▶ **WORK TO BE COMPLETED**:
From the listing below, select every line where the word "consts" appears.

────────────────

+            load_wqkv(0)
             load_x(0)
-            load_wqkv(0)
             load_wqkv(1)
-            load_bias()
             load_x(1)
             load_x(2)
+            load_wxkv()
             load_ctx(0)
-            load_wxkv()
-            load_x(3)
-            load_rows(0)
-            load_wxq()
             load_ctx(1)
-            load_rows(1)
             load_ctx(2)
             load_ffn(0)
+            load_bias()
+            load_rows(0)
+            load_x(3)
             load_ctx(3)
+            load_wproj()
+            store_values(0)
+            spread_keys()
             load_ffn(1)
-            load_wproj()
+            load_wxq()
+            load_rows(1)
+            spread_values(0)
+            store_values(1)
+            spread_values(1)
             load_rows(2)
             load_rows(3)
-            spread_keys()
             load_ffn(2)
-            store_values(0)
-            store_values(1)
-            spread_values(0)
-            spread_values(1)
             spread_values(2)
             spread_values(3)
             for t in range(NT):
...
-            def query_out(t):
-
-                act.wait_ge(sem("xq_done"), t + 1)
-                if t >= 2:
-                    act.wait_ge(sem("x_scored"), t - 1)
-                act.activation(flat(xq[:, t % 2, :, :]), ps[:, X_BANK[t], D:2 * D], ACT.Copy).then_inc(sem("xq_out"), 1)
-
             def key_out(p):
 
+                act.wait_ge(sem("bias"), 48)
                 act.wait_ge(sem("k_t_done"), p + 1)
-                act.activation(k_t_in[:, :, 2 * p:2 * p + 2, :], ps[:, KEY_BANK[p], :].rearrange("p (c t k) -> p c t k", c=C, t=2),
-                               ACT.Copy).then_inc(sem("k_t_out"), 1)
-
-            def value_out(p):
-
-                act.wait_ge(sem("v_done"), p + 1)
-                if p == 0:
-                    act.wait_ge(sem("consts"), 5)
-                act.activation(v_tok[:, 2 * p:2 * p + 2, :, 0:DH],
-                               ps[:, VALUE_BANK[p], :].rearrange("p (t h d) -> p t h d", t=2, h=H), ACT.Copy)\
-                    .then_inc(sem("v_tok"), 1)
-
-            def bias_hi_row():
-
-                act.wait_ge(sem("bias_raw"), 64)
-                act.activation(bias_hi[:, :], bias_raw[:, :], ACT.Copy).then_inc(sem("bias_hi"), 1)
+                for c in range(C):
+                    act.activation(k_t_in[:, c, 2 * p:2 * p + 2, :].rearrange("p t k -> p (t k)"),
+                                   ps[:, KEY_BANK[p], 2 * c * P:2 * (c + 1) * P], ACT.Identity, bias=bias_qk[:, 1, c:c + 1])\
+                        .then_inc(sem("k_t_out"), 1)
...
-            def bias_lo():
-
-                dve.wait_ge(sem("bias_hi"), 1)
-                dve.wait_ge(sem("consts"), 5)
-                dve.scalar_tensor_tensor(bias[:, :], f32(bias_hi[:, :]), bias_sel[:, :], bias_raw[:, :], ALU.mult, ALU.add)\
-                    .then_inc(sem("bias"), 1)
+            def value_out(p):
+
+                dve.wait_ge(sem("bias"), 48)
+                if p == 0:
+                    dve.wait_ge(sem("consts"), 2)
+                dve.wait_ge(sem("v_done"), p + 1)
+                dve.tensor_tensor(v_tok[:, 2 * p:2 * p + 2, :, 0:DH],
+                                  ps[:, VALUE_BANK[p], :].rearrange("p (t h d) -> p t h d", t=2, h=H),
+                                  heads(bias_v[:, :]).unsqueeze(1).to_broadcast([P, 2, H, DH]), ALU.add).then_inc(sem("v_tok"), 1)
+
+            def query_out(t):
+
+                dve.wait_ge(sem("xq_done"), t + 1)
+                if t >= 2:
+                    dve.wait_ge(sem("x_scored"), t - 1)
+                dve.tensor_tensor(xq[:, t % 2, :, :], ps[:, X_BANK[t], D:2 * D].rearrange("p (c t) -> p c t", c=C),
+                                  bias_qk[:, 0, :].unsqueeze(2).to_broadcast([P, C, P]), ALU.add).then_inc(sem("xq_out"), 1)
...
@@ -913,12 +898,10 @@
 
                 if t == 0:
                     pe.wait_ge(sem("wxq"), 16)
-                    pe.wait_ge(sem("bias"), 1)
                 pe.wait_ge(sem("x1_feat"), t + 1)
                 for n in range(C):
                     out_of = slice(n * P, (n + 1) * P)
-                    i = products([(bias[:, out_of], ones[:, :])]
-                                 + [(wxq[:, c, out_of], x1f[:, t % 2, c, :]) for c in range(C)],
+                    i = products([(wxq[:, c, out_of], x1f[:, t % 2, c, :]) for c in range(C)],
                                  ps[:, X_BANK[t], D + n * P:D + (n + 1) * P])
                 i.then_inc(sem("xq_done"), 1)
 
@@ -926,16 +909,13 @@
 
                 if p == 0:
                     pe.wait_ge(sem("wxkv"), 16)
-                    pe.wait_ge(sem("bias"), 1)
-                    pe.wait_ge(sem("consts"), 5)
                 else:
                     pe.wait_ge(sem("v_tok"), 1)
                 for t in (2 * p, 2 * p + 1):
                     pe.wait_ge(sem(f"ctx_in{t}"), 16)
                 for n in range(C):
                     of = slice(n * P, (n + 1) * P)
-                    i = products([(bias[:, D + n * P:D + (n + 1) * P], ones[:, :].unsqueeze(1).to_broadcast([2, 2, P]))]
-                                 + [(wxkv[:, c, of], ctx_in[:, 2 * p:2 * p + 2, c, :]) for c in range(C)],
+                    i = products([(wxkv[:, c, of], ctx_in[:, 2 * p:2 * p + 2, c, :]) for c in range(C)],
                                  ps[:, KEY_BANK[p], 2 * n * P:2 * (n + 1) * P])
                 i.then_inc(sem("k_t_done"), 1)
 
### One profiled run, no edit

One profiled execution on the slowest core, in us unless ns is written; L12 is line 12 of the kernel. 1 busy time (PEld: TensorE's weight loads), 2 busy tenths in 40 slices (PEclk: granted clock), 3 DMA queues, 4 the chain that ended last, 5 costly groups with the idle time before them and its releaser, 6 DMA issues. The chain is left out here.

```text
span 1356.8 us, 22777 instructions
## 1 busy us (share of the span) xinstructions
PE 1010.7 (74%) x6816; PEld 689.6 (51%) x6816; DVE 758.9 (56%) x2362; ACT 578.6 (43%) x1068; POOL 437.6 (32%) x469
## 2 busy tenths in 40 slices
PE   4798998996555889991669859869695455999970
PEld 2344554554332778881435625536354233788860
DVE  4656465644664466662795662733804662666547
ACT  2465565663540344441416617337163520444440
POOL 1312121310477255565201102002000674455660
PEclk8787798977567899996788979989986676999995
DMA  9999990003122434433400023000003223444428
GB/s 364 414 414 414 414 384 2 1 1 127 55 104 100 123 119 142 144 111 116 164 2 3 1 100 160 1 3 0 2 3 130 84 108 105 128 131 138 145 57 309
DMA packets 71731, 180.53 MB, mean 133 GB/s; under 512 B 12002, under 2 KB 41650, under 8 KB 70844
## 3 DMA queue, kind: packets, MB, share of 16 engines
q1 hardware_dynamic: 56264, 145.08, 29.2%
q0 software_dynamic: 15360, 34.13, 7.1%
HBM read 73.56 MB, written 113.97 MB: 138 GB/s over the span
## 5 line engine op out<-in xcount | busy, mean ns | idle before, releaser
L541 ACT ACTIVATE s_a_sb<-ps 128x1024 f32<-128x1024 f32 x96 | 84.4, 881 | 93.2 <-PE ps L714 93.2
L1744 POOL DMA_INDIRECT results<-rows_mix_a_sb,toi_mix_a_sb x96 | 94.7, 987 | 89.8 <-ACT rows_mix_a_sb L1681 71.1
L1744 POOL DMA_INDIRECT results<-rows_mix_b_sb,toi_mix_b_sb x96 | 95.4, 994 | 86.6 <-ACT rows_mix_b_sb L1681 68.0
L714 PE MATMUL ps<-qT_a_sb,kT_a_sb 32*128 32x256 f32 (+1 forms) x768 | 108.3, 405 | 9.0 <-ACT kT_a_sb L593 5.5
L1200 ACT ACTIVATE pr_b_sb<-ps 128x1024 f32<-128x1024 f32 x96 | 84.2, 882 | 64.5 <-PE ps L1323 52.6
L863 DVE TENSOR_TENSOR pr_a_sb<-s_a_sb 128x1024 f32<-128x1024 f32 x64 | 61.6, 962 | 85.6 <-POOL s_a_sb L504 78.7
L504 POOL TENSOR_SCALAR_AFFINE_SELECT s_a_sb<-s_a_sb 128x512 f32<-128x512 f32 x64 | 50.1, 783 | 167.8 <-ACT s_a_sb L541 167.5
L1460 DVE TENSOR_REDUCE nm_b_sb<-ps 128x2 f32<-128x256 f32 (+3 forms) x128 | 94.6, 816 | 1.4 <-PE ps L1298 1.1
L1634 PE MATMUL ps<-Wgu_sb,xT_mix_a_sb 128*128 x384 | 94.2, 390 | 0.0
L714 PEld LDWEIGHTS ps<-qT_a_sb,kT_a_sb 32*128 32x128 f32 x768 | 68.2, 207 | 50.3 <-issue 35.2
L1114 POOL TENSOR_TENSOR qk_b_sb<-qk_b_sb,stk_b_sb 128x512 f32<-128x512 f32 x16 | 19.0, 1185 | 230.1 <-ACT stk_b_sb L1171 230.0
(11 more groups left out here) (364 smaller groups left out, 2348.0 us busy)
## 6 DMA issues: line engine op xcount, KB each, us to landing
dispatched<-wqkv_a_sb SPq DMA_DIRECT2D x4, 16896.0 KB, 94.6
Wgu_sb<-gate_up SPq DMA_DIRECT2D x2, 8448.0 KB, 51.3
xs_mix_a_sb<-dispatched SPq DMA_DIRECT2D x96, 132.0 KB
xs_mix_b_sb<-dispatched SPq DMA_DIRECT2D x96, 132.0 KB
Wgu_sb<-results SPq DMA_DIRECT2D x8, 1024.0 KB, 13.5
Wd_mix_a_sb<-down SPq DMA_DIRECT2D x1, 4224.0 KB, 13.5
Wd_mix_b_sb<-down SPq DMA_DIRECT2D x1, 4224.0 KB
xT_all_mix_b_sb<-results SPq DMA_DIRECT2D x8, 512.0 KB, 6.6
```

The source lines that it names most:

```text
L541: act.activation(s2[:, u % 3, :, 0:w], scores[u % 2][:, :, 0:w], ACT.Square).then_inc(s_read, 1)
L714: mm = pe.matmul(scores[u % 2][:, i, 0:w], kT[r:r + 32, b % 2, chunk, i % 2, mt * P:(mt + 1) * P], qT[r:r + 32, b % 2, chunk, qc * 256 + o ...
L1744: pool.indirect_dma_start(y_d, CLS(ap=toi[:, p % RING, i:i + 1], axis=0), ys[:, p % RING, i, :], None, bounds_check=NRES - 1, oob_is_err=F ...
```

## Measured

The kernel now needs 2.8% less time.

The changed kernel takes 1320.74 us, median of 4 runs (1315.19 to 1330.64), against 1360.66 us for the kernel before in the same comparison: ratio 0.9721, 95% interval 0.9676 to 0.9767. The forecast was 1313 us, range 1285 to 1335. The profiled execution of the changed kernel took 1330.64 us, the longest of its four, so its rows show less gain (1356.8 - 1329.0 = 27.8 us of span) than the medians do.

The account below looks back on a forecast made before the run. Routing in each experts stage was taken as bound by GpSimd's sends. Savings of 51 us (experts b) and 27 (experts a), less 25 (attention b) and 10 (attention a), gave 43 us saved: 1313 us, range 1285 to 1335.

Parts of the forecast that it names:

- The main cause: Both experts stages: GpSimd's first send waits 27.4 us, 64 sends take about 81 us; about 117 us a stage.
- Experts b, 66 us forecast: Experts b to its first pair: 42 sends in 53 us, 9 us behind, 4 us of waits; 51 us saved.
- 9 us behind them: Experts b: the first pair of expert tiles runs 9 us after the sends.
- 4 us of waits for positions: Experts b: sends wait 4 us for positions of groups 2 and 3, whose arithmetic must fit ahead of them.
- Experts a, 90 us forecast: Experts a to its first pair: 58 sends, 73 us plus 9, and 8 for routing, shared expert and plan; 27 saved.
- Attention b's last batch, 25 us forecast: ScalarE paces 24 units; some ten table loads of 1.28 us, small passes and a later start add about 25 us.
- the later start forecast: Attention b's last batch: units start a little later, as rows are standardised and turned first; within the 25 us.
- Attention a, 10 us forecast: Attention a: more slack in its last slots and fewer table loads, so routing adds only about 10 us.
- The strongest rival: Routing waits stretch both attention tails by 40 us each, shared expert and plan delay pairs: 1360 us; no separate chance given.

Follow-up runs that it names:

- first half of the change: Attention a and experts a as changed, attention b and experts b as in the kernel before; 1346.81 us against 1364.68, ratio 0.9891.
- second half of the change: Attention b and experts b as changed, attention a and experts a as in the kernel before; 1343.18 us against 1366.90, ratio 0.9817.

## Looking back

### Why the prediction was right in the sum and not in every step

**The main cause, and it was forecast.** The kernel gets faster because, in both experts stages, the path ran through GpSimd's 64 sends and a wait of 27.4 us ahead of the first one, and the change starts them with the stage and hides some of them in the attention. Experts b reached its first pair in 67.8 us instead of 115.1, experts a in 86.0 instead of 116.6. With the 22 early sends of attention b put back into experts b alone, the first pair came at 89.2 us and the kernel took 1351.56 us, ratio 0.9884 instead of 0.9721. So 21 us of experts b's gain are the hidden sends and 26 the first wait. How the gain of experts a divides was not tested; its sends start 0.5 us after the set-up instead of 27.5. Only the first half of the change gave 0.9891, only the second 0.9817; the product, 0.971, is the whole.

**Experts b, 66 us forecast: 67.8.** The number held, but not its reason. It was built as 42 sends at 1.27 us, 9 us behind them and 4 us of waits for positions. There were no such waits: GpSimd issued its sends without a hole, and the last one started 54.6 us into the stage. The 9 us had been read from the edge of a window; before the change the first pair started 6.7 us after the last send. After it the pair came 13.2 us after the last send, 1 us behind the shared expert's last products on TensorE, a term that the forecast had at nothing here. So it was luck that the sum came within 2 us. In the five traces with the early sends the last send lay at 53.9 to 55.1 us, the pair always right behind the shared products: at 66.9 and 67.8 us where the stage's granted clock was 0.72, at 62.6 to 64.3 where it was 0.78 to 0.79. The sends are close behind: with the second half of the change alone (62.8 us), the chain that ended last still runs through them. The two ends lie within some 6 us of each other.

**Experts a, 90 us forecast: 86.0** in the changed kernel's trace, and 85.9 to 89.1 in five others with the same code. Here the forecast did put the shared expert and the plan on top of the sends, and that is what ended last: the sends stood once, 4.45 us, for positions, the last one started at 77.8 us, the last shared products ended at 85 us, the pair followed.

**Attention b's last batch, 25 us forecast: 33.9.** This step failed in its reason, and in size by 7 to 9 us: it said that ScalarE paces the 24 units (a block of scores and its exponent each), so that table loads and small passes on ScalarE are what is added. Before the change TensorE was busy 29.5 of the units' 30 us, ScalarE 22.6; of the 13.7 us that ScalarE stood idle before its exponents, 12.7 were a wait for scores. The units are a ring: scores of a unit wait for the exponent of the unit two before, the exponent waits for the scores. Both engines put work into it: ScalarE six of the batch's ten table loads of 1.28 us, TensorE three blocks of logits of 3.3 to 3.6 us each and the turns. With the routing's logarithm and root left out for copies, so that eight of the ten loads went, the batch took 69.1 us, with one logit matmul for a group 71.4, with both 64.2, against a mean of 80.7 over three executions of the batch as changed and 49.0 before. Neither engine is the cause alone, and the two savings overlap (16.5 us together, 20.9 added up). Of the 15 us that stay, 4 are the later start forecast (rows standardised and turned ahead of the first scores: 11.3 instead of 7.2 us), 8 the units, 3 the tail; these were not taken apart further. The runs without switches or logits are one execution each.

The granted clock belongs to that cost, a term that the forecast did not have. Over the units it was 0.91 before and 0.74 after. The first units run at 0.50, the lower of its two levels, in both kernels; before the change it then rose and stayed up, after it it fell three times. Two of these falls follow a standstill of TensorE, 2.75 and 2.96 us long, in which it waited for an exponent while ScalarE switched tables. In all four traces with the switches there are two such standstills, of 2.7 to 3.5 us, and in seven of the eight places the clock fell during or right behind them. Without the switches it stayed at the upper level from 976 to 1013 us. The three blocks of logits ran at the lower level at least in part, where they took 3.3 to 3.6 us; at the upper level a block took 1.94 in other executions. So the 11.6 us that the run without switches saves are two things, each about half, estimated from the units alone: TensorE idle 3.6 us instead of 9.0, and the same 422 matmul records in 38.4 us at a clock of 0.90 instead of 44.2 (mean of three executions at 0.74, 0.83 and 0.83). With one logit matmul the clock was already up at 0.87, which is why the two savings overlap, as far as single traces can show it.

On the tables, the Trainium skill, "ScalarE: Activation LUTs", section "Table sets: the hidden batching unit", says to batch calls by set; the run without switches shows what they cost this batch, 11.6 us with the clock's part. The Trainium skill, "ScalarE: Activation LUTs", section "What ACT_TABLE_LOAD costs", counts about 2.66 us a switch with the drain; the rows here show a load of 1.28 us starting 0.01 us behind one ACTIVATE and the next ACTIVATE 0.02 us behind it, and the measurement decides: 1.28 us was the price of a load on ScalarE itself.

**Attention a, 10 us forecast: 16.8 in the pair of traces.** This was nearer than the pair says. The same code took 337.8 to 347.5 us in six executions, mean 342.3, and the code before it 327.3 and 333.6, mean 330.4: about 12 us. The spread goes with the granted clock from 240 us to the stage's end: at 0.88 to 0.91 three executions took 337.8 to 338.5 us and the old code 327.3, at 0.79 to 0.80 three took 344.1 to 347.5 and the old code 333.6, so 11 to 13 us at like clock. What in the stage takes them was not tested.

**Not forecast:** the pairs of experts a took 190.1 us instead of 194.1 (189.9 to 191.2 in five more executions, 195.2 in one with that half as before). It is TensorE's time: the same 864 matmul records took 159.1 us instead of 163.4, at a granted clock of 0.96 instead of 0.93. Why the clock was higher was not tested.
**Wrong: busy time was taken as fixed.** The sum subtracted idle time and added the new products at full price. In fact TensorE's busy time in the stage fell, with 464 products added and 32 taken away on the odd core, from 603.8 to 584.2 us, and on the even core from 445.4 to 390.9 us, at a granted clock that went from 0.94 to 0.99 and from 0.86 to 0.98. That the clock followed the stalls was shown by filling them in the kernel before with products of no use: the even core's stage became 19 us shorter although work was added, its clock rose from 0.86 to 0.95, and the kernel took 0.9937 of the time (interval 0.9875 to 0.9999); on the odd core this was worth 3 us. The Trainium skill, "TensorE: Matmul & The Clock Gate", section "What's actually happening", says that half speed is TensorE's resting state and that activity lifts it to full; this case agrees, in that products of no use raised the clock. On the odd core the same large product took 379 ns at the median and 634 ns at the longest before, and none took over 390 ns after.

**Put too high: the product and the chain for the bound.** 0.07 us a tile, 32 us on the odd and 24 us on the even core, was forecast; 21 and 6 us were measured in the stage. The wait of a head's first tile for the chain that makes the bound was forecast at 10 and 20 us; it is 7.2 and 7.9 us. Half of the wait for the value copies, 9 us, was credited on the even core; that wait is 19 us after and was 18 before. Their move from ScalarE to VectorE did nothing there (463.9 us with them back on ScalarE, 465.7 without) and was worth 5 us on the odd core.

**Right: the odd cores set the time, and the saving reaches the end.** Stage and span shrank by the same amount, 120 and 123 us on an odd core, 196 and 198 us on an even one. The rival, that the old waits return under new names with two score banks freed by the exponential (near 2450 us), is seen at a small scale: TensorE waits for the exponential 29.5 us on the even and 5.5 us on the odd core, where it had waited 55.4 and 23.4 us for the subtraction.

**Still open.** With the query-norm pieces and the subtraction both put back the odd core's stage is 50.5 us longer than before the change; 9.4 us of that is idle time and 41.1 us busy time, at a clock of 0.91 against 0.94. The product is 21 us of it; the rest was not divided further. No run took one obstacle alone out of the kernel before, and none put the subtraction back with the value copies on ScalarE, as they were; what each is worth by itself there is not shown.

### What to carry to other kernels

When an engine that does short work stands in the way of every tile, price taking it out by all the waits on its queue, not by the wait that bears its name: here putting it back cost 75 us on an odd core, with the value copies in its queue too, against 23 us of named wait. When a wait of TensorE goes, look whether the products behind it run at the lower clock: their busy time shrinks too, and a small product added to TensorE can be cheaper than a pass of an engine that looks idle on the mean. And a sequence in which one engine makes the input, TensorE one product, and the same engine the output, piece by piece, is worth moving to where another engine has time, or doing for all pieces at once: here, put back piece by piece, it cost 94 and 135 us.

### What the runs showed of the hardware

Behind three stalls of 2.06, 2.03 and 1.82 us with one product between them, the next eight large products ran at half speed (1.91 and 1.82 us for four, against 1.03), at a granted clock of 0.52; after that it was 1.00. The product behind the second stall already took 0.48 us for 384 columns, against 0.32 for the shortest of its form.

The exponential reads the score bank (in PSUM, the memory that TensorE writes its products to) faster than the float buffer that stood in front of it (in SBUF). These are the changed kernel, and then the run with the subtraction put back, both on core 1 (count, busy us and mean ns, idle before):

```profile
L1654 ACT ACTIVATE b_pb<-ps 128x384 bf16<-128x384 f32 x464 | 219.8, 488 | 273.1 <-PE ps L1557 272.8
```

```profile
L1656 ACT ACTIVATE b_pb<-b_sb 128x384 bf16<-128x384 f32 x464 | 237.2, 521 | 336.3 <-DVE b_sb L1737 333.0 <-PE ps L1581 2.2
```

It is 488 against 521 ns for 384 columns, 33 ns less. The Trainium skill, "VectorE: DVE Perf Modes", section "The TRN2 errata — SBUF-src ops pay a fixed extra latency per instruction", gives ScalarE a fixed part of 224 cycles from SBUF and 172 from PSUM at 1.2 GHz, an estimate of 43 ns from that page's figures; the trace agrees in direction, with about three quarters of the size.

────────────────

▶ **WRITTEN SOLUTION**:
-                    act.wait_ge(sem("consts"), 5)
-                dve.wait_ge(sem("consts"), 5)
+                    dve.wait_ge(sem("consts"), 2)
-                    pe.wait_ge(sem("consts"), 5)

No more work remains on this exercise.